Vom Unterschied zwischen Hungern und Fasten
Armut setzt sich stets ins Verhältnis. Sie manifestiert sich in reichen Ländern anders als in Burundi. Menschen, die hierzulande von 900 € im Monat leben müssen, hilft es wenig, dass sie mit diesem Geld in Burundi gut auskommen könnten. Die Miete ist hier zu zahlen, die Heizkosten hier zu begleichen und die Kinder gehen hier zur Schule. Deshalb ist es mehr als sinnvoll, die Lebensverhältnisse in den konkreten Kontext zu setzen. Armut ist ein Verhältniswort.

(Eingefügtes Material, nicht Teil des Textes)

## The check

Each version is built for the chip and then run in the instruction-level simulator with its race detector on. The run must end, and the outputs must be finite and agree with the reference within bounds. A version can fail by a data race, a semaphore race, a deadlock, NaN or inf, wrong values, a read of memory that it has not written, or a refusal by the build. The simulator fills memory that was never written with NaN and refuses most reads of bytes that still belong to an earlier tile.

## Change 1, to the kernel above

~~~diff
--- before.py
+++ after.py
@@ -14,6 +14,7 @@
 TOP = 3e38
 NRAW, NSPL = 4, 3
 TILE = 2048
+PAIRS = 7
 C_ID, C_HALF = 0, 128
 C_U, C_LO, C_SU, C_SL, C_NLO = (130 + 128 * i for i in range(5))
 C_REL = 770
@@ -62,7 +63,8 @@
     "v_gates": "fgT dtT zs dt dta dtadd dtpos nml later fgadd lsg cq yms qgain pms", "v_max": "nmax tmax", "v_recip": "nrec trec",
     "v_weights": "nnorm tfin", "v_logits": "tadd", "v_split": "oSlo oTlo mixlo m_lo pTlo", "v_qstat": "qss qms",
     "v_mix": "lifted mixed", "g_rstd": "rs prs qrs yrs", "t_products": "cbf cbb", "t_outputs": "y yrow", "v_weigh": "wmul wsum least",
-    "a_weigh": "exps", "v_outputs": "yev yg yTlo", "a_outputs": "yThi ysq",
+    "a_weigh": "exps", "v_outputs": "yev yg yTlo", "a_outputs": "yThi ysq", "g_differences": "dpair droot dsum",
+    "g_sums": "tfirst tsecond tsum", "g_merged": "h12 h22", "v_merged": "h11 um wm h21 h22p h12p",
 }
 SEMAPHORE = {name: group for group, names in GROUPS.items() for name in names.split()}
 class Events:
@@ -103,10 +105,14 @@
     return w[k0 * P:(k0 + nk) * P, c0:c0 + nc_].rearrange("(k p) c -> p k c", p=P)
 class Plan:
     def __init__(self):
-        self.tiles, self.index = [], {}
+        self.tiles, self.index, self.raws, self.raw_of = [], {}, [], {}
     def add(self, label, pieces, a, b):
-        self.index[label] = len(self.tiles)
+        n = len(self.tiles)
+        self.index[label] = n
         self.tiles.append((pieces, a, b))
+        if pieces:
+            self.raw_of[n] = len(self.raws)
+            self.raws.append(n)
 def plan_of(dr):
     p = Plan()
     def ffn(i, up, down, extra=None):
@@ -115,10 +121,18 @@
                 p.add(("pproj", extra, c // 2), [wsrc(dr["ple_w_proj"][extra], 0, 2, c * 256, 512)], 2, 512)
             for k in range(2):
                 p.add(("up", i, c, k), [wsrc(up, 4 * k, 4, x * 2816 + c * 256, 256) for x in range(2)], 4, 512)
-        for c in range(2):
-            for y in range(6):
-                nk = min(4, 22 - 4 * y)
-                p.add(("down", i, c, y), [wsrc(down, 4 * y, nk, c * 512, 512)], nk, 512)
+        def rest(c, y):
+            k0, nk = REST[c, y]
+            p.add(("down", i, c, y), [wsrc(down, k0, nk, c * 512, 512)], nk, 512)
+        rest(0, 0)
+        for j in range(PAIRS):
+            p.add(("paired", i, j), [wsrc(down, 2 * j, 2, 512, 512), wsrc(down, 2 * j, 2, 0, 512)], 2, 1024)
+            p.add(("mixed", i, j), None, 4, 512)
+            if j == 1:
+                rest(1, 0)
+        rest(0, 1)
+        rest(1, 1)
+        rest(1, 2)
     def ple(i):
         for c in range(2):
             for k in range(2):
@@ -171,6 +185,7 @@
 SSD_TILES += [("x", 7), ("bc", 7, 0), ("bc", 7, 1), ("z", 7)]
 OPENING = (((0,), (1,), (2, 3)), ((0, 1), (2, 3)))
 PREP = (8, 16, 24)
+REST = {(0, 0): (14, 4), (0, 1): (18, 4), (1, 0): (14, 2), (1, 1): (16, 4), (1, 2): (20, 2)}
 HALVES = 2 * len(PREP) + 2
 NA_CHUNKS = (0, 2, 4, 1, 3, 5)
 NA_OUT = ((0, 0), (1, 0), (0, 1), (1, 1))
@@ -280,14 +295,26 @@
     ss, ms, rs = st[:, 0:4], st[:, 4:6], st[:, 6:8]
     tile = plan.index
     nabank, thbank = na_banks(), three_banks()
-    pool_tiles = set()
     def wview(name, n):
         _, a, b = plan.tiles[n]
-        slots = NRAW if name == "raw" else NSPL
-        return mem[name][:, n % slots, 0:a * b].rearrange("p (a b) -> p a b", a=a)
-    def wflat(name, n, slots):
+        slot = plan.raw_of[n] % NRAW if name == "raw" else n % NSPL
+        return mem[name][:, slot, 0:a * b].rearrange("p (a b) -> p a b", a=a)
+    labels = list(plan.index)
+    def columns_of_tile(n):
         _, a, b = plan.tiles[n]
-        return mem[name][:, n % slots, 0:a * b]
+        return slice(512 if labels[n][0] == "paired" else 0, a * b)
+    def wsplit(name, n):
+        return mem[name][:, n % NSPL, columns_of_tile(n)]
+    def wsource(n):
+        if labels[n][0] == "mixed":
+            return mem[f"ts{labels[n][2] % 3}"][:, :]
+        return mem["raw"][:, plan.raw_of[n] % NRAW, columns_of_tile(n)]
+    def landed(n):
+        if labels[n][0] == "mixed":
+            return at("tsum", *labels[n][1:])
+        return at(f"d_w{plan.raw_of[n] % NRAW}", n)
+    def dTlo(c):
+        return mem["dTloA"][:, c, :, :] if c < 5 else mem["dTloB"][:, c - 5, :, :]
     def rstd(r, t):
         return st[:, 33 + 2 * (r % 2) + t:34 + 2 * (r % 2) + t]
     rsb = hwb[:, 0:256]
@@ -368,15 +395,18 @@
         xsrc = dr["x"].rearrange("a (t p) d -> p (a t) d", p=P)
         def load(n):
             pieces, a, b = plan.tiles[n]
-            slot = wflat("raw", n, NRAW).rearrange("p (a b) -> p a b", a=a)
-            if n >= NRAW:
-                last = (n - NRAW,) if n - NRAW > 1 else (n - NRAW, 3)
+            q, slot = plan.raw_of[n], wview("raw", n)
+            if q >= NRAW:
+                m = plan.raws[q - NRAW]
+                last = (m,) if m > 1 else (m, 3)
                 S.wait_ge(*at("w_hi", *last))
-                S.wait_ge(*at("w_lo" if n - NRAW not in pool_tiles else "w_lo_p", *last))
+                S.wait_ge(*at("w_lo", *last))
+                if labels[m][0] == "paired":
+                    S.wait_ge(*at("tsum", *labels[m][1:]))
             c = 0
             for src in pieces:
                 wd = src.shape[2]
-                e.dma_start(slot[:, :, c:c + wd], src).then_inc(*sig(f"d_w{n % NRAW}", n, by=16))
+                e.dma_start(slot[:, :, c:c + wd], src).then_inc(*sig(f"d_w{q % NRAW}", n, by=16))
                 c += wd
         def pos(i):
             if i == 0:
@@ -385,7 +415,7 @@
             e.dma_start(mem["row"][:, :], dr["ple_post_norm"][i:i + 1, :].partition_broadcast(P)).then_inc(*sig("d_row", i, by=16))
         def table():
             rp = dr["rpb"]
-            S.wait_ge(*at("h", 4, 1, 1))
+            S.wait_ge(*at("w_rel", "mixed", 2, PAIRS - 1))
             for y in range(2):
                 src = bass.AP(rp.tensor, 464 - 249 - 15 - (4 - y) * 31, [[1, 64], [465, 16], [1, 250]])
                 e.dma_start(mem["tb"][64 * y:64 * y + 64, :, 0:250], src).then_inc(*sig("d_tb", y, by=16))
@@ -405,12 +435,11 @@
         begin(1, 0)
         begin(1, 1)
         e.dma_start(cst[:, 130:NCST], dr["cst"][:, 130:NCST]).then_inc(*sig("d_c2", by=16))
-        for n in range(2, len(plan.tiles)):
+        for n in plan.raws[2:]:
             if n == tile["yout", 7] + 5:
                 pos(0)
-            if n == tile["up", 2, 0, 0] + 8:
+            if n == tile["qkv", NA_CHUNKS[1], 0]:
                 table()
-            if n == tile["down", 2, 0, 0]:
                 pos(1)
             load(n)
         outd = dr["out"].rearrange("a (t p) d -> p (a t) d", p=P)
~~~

Armut ist das Leben, mit dem niemand tauschen will. Hier geht es nicht um freiwillig gewählte Armut wie sie z.b von Mönchen oder Asketen praktiziert wird. Freiwillig gewählte Armut braucht einen Status, der den Verzicht zur Entscheidung erhebt. Armut ist nicht nur ein Mangel an Gütern, sondern auch an Möglichkeiten. Wir alle wünschen uns ausreichende Handlungsspielräume. Nur wenn wir diese Spielräume haben, können wir uns die Freiheit nehmen zu verzichten. Armutsbetroffene leben in einer „beengten Welt“, sie ringen um den Gestaltungsraum, den sie zum Überleben brauchen. Den Unterschied zwischen Hungern und Fasten macht die Freiheit.
Zum Referenten des Abends
Mag. Martin Schenk: Sozialexperte, Stv. Direktor der Diakonie Österreich, Psychologe. Mitinitiator von „Die Armutskonferenz“, „Hunger auf Kunst und Kultur“, SozialrechtsNetz, „Frühe Hilfen“, Autor mehrerer Bücher.